Your answer should be a single number: the count of lines in the entries below that contain "runs".

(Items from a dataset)
··········
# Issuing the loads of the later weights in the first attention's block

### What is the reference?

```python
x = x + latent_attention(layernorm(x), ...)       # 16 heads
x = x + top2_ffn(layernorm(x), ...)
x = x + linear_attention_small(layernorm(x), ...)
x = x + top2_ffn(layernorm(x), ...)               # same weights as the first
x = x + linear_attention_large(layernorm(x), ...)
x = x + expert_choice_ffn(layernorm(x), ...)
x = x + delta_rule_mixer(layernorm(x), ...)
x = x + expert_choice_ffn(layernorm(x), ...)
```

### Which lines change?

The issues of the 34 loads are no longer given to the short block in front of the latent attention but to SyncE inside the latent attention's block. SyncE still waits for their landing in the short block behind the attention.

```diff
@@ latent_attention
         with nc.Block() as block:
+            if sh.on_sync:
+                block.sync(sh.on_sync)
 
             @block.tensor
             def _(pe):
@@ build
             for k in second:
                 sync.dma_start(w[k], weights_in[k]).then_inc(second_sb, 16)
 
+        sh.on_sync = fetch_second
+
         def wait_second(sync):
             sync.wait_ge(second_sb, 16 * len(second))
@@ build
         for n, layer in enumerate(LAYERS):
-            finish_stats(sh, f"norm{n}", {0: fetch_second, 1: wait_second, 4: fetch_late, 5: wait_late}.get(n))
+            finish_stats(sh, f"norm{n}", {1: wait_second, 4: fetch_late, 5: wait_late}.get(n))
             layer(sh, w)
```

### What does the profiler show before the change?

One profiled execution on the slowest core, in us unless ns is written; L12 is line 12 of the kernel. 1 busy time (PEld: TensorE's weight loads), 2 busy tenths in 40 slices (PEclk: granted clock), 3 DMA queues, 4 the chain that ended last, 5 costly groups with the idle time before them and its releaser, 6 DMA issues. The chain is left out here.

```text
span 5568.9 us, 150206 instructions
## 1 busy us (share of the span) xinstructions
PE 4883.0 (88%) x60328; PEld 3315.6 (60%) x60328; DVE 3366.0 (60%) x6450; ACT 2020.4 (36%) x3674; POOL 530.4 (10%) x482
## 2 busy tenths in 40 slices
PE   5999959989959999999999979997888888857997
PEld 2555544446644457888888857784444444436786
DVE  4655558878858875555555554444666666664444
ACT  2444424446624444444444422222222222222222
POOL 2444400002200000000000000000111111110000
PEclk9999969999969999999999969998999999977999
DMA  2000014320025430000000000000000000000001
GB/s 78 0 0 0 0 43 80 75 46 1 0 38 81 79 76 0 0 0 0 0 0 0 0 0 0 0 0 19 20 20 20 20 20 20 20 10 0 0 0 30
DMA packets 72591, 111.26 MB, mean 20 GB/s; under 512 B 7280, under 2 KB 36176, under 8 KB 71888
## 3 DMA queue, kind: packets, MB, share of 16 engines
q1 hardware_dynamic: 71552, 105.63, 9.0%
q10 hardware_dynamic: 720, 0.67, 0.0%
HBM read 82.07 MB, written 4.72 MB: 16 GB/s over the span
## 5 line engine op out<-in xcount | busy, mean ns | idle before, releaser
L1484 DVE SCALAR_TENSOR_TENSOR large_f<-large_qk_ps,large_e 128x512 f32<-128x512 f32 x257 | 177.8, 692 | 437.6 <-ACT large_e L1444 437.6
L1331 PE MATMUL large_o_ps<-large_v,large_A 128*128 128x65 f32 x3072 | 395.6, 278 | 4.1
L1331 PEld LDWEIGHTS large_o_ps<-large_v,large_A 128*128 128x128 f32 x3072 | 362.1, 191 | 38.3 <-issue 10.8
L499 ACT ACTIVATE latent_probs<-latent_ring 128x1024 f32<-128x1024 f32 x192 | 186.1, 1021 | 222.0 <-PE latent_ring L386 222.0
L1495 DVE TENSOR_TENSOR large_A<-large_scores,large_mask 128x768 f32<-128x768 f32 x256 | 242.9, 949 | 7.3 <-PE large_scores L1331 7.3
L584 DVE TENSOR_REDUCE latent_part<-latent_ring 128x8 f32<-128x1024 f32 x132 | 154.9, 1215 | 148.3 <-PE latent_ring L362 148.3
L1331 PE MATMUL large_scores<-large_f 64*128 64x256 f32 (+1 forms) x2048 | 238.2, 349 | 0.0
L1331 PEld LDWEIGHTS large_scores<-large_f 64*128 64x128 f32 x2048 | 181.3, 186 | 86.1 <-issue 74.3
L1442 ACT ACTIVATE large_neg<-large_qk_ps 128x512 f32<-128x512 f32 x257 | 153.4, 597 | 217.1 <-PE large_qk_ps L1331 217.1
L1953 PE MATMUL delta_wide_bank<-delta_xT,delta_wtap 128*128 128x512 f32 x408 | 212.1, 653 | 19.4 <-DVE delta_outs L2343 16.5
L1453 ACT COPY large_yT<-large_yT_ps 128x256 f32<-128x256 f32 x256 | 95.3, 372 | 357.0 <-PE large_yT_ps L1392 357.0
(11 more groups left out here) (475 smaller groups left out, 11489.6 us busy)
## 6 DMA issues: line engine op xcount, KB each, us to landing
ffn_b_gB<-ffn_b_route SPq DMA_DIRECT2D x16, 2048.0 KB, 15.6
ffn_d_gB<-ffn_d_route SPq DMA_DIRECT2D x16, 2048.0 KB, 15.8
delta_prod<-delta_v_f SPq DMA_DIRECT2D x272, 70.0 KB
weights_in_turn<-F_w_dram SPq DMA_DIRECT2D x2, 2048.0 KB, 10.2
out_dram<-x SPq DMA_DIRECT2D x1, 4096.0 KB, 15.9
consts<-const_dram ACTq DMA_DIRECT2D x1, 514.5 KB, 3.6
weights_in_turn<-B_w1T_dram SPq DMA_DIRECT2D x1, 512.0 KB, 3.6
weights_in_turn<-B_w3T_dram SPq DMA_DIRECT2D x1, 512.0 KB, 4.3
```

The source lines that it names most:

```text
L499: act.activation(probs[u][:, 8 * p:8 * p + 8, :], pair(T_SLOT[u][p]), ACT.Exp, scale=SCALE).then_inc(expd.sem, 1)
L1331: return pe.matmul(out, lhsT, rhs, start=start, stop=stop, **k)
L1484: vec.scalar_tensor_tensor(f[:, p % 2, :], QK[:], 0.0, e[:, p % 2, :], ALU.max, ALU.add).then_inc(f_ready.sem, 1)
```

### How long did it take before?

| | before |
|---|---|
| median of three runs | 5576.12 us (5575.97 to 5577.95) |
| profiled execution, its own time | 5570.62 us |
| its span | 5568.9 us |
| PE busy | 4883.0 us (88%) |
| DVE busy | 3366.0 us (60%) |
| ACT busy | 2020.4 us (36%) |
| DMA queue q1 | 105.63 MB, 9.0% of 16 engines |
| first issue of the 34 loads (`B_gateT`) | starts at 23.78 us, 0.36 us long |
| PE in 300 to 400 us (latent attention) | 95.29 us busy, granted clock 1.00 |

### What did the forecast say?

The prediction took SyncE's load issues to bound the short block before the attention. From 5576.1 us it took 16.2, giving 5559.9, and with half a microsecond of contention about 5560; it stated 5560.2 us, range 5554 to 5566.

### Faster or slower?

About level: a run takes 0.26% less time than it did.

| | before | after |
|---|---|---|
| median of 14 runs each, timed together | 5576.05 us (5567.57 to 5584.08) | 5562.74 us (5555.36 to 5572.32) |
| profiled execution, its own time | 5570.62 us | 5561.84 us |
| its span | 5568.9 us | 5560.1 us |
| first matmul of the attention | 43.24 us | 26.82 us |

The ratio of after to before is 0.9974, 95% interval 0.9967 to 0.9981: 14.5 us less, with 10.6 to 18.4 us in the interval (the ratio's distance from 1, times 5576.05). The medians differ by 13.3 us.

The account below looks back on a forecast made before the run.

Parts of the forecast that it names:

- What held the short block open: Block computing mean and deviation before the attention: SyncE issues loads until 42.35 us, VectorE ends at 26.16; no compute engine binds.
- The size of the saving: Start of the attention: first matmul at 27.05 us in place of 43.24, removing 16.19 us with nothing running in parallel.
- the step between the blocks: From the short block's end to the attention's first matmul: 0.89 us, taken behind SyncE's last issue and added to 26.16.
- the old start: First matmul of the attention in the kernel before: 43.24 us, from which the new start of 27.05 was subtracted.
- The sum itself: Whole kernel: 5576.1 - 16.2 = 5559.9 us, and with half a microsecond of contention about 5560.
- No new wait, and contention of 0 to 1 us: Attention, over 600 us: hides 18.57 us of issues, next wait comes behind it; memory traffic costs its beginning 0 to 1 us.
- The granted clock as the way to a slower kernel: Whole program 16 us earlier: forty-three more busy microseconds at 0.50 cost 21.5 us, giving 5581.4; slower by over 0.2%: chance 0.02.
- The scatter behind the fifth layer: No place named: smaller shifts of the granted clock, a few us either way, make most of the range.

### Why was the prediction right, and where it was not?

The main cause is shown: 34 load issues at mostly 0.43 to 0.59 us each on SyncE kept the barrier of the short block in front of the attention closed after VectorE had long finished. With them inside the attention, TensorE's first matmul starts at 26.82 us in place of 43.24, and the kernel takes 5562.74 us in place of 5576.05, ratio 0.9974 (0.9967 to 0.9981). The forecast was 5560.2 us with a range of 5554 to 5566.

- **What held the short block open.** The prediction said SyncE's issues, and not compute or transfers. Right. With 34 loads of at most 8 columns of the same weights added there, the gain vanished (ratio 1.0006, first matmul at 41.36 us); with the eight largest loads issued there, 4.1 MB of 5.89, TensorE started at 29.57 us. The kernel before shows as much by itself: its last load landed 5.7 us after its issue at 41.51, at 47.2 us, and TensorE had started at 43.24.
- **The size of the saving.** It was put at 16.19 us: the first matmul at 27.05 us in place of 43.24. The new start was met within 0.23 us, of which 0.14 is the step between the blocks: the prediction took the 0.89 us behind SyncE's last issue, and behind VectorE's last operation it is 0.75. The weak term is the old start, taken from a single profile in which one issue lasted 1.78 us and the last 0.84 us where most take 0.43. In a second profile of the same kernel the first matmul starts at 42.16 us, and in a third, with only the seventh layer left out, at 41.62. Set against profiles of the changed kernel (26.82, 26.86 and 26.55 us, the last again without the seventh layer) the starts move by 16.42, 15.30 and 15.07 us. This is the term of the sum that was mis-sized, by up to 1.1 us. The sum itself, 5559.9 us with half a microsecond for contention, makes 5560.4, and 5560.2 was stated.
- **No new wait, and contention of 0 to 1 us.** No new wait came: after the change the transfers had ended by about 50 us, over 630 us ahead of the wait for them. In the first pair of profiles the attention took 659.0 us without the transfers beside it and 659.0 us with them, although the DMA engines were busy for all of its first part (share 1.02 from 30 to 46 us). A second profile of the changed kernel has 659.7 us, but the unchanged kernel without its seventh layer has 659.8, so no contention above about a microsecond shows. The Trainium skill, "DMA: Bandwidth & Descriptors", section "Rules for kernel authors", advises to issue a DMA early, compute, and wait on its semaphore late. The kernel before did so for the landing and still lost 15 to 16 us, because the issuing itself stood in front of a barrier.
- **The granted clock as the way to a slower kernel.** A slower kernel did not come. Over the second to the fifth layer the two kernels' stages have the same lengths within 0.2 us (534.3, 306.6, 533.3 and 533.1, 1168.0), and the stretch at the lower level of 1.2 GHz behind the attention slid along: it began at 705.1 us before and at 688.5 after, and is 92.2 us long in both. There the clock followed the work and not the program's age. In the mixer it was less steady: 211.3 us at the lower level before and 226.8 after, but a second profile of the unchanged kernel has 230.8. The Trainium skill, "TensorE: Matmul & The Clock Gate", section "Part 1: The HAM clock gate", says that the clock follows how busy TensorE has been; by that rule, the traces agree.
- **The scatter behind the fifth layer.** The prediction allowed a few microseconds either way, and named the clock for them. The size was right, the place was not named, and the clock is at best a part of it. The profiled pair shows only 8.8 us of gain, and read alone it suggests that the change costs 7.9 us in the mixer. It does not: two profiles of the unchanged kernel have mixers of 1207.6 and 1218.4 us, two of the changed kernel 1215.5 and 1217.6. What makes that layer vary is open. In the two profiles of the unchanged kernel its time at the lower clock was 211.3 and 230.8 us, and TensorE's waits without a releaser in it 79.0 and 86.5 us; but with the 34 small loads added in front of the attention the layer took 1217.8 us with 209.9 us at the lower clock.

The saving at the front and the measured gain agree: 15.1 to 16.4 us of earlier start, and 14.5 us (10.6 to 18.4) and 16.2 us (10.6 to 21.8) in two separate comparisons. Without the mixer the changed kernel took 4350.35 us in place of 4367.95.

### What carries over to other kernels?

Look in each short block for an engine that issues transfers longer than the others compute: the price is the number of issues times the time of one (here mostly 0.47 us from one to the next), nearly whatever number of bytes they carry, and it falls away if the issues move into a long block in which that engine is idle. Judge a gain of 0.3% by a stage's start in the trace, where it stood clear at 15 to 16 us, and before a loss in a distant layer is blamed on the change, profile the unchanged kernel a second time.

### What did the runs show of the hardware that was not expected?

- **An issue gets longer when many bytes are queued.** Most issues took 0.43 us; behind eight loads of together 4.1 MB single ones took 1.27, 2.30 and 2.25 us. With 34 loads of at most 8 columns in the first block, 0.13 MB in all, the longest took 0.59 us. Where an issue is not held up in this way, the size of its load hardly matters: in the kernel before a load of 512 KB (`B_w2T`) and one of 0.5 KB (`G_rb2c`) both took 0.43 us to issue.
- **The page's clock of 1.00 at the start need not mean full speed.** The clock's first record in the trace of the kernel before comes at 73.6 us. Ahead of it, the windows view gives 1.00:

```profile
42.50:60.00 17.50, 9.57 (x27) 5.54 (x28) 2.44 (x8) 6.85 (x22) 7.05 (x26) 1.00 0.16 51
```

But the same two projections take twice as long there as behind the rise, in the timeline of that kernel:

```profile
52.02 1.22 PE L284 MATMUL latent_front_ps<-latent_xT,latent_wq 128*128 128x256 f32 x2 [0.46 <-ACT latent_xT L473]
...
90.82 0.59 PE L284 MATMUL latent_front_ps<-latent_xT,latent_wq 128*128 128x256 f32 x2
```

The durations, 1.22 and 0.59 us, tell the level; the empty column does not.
··········
→ Response area
3